Filtrar por categoria: Meta

Xau aí, pessoal

Decidi colocar um ponto final n’O Procrastinador Profissional, e com isto oficializar a minha reforma, perto dos quarenta, da actividade de blogueiro em português que iniciei com metade da idade e noutras paragens no longínquo ano 2000. É certo que os últimos anos foram pautados pelo sub-rendimento e por longos períodos de afastamento dos teclados, não por lesão mas por desilusão. Se na década anterior ainda conservava algum optimismo em relação à internet, hoje sinto-me quase um ludita, pois vim a convencer-me que isto da internet foi um erro. Temos acesso a uma cornucópia de conteúdo que pagámos, e bem, com vidas abaixo do nosso potencial e do nosso esforço, através da precariedade e restantes maleitas do capitalismo turbo 16 válvulas de grande eficiência, que desconfio tratarem-se de certa maneira de impostos impostos por este digital que mutou para o torto.

Deixou de me apetecer contribuir com a minha escrita.

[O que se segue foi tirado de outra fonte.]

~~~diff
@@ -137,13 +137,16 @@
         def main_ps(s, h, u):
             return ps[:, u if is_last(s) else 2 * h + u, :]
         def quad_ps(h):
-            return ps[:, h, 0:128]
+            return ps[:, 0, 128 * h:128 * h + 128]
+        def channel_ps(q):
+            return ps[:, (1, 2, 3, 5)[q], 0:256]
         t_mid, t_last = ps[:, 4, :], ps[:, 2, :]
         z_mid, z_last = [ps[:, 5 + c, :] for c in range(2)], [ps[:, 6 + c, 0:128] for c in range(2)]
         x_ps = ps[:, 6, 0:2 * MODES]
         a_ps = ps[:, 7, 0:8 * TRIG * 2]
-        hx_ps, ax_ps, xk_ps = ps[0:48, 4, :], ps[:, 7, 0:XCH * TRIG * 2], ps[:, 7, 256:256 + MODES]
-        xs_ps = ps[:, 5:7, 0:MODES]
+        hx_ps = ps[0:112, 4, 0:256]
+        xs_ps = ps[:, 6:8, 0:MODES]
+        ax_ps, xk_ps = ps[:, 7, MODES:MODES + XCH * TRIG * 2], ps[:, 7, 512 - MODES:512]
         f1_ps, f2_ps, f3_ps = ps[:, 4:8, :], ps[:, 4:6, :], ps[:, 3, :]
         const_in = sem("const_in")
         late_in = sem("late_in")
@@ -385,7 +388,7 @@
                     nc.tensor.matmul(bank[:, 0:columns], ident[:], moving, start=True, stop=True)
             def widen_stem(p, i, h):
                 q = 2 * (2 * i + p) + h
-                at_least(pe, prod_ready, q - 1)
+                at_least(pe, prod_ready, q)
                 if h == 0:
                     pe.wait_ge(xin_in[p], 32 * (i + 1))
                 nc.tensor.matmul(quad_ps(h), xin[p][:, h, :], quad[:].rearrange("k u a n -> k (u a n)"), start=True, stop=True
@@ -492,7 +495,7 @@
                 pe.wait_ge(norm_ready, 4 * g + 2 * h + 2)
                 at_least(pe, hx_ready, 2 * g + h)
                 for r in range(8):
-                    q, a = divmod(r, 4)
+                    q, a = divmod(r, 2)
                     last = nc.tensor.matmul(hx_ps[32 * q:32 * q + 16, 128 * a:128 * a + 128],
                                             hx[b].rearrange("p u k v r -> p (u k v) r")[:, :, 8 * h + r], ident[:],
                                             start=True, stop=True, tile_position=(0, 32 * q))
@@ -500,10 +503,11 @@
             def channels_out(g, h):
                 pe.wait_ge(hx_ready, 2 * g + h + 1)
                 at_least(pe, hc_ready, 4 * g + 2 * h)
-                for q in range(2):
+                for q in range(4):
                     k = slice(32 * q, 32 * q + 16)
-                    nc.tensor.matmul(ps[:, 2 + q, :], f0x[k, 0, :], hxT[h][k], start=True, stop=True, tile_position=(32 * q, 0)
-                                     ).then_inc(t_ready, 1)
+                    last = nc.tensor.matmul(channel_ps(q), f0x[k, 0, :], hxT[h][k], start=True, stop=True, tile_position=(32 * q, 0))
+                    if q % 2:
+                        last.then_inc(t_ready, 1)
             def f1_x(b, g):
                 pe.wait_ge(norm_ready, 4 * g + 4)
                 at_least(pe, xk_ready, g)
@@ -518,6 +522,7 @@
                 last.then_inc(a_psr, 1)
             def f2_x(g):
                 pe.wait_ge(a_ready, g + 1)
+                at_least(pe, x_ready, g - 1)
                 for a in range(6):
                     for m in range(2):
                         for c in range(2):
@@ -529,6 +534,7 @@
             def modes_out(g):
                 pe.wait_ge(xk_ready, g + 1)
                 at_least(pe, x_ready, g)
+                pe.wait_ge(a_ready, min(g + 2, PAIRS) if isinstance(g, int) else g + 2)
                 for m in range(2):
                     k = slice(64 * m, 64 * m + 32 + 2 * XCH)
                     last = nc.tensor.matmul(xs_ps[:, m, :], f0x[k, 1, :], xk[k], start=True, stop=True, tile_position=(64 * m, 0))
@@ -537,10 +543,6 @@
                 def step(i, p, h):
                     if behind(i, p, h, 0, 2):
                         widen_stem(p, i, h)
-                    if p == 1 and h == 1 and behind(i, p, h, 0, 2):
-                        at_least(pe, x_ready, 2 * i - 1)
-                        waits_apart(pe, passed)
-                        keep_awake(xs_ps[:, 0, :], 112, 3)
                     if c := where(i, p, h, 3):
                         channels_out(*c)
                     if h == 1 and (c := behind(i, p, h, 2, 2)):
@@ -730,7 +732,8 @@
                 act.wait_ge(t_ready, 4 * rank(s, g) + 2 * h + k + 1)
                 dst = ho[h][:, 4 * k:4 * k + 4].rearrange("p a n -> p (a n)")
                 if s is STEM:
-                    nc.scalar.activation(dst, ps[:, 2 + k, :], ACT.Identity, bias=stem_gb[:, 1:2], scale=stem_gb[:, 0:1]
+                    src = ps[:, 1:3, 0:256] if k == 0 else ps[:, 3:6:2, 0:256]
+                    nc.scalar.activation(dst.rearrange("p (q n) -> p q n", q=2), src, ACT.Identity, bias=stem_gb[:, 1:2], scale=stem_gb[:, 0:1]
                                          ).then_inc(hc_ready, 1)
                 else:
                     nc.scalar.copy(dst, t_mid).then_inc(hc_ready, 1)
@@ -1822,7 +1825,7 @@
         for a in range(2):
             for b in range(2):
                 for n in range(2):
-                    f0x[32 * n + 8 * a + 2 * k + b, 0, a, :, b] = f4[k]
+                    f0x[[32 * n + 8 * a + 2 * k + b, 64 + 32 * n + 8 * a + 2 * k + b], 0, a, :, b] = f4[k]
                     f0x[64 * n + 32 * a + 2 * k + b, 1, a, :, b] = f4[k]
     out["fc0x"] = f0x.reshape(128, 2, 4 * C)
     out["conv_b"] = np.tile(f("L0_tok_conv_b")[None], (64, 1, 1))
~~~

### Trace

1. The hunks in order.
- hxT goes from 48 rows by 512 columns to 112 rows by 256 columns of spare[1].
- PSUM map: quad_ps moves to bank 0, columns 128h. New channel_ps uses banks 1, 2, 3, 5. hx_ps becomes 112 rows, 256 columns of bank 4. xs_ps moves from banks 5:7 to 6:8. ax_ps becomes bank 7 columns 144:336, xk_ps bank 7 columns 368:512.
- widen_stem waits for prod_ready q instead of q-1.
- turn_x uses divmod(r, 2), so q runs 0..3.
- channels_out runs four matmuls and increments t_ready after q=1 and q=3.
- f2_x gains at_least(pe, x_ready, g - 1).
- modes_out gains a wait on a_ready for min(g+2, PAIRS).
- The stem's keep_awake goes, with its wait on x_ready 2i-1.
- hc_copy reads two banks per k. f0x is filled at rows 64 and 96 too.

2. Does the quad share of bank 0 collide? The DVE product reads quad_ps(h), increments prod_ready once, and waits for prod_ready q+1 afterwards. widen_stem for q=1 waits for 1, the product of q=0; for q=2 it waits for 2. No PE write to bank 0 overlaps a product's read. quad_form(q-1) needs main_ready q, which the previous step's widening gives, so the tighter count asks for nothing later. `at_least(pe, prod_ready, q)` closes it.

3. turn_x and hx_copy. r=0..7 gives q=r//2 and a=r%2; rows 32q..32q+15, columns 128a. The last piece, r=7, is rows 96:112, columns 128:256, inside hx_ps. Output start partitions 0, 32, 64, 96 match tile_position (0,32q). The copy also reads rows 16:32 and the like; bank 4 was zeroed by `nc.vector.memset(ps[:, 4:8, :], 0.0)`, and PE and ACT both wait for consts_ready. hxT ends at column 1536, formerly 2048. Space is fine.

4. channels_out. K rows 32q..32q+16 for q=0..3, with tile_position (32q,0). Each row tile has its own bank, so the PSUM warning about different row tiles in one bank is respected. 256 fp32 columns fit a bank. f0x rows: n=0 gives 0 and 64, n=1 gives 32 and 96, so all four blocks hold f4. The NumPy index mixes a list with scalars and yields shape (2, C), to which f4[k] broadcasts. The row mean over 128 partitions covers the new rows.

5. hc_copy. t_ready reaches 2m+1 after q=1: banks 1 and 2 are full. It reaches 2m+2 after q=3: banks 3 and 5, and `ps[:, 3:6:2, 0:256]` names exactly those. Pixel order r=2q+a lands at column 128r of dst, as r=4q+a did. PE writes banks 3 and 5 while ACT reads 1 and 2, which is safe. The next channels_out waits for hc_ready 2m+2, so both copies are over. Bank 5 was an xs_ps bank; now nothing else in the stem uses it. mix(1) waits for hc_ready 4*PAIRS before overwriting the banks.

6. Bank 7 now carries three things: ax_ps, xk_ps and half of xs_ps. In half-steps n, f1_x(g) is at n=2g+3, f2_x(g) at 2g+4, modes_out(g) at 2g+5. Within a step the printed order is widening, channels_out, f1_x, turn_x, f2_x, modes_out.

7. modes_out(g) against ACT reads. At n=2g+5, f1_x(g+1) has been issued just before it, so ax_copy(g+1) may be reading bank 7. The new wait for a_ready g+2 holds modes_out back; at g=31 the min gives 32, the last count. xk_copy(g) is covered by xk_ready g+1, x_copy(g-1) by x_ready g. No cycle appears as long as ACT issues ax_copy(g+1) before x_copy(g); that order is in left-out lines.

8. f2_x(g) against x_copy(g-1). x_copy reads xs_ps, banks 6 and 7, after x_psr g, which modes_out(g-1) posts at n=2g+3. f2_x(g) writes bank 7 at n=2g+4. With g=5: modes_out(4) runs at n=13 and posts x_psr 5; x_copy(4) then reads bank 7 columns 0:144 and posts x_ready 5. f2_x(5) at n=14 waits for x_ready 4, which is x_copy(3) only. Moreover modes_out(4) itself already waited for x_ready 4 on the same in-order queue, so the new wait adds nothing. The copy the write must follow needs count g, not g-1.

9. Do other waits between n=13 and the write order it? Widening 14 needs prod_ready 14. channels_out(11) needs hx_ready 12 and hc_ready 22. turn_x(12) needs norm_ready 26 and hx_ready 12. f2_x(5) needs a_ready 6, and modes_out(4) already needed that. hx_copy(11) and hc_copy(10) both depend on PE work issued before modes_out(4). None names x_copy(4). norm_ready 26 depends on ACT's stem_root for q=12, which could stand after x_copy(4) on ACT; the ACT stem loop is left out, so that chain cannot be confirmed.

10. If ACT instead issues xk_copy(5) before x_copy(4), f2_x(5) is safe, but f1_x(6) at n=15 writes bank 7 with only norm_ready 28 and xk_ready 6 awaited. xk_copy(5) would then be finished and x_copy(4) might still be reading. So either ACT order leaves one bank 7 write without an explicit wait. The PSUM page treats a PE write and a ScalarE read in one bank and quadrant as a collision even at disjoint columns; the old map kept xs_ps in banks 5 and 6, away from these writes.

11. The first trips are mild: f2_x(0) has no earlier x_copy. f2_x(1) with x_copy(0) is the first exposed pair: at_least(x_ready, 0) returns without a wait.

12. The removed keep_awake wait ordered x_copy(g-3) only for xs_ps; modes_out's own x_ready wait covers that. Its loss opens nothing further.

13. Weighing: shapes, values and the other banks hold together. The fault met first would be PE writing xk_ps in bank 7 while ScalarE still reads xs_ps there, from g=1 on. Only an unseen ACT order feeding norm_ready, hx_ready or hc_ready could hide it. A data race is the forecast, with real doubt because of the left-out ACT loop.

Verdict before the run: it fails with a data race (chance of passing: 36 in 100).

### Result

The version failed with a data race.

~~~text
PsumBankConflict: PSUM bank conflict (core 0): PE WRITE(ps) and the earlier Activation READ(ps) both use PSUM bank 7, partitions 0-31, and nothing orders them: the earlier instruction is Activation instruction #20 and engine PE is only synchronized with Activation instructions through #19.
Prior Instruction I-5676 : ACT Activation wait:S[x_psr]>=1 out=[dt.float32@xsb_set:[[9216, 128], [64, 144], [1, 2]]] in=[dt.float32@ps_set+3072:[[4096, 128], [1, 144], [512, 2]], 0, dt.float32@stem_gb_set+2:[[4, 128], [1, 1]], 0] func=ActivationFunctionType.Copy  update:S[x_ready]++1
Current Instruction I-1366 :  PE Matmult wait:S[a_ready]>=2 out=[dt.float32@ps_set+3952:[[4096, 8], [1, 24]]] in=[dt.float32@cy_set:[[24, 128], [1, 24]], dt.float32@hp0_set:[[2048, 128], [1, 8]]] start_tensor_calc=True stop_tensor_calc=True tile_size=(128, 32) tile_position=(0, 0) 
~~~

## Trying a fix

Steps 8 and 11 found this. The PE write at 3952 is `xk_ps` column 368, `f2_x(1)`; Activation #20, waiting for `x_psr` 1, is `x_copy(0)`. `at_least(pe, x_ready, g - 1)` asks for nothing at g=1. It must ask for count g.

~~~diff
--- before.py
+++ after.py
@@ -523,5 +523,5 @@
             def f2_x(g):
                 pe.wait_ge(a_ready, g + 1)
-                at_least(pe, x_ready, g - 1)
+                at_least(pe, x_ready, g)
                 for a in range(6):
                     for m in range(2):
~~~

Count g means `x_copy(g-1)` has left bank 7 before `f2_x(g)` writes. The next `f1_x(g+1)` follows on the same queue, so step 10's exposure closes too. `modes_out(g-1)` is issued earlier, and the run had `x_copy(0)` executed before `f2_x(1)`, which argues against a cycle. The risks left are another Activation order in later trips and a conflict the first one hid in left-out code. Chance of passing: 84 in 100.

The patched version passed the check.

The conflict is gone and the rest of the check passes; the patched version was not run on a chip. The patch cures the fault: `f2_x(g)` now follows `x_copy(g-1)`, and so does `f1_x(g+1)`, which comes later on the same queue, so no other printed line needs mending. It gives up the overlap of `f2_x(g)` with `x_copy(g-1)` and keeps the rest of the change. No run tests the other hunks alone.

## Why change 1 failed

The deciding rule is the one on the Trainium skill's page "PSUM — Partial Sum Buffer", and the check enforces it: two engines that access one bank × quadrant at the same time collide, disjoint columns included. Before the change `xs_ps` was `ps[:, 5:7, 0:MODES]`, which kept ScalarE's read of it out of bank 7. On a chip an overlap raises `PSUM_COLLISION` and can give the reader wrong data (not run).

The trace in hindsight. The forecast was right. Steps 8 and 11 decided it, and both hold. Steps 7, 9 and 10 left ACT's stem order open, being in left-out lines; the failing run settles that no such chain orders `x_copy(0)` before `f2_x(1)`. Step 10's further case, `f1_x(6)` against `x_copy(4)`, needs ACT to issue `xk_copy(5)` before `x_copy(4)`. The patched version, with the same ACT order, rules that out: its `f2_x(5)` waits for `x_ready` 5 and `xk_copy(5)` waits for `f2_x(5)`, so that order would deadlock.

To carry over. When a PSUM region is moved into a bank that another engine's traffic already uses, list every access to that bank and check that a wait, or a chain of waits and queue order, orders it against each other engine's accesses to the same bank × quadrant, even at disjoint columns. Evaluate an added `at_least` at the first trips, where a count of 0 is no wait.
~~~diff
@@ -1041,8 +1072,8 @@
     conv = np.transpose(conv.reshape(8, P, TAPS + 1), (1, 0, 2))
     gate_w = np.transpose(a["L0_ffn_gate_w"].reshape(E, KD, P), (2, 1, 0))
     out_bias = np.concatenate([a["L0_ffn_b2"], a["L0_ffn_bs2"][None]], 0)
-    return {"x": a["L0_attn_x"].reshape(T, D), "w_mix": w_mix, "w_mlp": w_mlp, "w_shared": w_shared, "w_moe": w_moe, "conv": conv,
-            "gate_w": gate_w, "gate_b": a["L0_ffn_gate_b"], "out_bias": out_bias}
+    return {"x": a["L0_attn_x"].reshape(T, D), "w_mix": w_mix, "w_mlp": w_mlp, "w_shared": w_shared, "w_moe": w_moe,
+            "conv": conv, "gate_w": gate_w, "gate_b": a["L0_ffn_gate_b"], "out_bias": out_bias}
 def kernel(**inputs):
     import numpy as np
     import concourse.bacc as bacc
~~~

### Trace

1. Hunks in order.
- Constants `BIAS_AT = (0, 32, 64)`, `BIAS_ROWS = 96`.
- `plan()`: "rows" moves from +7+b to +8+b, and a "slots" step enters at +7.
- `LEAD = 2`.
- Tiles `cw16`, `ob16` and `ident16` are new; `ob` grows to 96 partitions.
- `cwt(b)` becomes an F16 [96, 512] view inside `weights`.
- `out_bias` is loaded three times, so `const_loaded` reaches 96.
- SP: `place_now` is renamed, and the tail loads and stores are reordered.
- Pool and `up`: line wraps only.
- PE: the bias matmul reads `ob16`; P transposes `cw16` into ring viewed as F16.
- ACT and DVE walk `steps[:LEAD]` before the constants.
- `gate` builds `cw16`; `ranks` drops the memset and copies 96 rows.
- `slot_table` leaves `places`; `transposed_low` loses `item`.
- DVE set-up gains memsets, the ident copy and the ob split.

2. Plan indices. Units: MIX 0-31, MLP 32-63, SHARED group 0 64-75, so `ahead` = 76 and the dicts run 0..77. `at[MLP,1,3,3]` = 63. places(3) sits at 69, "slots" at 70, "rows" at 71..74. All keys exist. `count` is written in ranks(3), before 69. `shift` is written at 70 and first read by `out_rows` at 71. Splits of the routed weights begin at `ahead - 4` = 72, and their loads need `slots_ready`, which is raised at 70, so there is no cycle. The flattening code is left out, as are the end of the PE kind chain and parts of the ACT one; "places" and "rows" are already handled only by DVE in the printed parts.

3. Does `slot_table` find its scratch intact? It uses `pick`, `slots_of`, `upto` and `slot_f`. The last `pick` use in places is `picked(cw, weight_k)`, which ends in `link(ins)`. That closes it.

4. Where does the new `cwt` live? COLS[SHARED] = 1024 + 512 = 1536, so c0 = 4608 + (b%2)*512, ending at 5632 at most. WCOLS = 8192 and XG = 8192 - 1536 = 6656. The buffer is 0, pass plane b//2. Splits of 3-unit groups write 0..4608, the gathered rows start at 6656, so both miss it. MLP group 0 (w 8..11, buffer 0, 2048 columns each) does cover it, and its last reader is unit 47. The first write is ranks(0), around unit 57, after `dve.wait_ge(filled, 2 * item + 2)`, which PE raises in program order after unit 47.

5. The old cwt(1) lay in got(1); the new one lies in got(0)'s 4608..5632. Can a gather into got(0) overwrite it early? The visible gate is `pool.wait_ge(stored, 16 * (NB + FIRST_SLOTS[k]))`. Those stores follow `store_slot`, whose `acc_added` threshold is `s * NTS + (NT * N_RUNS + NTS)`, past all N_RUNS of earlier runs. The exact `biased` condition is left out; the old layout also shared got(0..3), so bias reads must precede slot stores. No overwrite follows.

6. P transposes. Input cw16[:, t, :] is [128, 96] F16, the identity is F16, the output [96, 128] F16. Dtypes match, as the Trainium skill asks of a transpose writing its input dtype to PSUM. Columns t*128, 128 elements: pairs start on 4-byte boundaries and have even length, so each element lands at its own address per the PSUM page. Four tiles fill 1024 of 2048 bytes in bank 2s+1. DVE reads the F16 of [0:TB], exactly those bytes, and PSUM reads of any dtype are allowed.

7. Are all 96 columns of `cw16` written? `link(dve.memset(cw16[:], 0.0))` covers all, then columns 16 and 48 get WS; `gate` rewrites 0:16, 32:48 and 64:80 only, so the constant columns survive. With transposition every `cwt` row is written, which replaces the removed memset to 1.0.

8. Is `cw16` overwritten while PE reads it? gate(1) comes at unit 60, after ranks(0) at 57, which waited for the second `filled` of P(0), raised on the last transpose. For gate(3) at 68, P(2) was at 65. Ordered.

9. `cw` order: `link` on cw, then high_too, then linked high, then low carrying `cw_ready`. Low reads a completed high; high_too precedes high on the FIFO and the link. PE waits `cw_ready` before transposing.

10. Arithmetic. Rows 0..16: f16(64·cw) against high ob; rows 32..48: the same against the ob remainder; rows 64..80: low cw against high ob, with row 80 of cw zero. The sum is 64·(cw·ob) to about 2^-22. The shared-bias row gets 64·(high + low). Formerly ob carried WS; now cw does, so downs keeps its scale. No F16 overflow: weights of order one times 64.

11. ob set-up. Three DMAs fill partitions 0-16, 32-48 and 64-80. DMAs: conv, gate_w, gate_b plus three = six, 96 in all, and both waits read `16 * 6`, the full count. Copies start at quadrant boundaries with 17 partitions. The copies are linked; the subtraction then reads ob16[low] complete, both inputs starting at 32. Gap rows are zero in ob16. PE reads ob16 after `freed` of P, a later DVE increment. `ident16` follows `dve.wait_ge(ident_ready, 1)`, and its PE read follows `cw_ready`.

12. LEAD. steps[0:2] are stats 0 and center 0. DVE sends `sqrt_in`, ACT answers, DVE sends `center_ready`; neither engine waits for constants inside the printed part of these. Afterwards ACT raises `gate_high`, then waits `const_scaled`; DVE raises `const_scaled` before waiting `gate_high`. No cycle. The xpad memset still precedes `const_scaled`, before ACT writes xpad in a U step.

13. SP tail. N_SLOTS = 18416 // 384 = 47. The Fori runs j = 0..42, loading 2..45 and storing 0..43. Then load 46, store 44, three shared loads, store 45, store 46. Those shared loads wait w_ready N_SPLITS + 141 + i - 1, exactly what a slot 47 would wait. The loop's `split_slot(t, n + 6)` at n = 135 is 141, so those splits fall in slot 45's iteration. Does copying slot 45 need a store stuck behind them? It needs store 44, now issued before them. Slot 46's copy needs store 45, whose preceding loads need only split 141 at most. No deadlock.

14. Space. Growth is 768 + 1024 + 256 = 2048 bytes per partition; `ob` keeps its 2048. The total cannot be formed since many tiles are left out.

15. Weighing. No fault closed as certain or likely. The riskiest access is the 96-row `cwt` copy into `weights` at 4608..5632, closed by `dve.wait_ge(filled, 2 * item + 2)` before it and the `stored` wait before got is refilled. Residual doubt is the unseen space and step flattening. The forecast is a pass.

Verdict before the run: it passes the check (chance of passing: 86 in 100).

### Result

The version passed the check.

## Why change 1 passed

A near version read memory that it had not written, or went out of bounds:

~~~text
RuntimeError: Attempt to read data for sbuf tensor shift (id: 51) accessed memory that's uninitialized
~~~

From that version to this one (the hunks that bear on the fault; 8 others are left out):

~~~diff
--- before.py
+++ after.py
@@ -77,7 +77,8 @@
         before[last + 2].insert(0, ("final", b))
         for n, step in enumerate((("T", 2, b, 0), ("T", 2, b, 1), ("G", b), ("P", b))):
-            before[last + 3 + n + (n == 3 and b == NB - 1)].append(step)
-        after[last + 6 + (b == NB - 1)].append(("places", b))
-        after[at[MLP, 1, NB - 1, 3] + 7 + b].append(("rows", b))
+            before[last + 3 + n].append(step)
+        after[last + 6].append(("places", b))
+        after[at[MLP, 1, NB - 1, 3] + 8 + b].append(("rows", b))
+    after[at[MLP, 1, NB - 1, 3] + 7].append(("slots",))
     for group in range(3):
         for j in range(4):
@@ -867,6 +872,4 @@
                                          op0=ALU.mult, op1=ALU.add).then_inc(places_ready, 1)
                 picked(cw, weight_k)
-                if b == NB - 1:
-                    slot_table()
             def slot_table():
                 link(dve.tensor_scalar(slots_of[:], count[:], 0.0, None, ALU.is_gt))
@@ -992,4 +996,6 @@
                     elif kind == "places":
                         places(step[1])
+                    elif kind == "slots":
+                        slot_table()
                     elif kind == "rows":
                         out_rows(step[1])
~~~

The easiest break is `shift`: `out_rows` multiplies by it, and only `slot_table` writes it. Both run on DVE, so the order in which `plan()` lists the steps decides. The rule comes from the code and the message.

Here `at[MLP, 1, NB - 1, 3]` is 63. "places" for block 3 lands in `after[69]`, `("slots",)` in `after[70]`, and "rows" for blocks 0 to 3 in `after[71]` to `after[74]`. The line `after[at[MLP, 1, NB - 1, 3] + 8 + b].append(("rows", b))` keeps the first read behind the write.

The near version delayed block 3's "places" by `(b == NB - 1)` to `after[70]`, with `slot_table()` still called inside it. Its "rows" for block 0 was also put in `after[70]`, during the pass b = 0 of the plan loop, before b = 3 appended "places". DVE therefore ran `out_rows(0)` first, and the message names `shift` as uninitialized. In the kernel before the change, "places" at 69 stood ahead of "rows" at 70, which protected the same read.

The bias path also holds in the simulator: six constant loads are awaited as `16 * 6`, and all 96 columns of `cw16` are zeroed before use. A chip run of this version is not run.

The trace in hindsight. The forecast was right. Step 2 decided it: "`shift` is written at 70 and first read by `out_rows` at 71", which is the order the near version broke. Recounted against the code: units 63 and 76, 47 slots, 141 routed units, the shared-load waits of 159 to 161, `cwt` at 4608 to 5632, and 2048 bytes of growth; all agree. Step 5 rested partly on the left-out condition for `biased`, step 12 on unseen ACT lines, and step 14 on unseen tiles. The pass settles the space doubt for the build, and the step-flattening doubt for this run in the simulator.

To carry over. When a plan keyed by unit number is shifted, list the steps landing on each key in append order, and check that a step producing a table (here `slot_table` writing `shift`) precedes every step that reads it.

Deixou de me apetecer a produção de ‘conteúdos’. A meu ver, a internet tornou-se um local ingrato, milhões a falar para ninguém em justaposição com uma battle royale de bullying de toda a forma e feitio. Sinto que devíamos decidir, enquanto sociedade, fazer pouco, ou pelo menos fazer menos. Deixar de escrever é assim o meu contributo para o mundo que gostaria de ver.

Sei que teria coisas para dizer sobre temas sobre os quais raramente me pronunciei, como a gentrificação ou a especulação imobiliária, ou Rui Moreira e Donald Trump; assim como continuaria a ter coisas para dizer sobre temas velhos, como sobre a contínua falta de bons cafés para passar uma tarde na cidade do Porto (apesar da contínua abertura de maus cafés para passar uma tarde na cidade do Porto), ou as agruras do dating na era digital. E posso falar sobre isso com quem queira ter uma conversa comigo num desses cafés com problemas, tais como televisões, música alta, espaços com reverberação, mesas redondas, mau wifi, 1.90 euros por um abatanado, & etc., que têm aberto na cidade do Porto.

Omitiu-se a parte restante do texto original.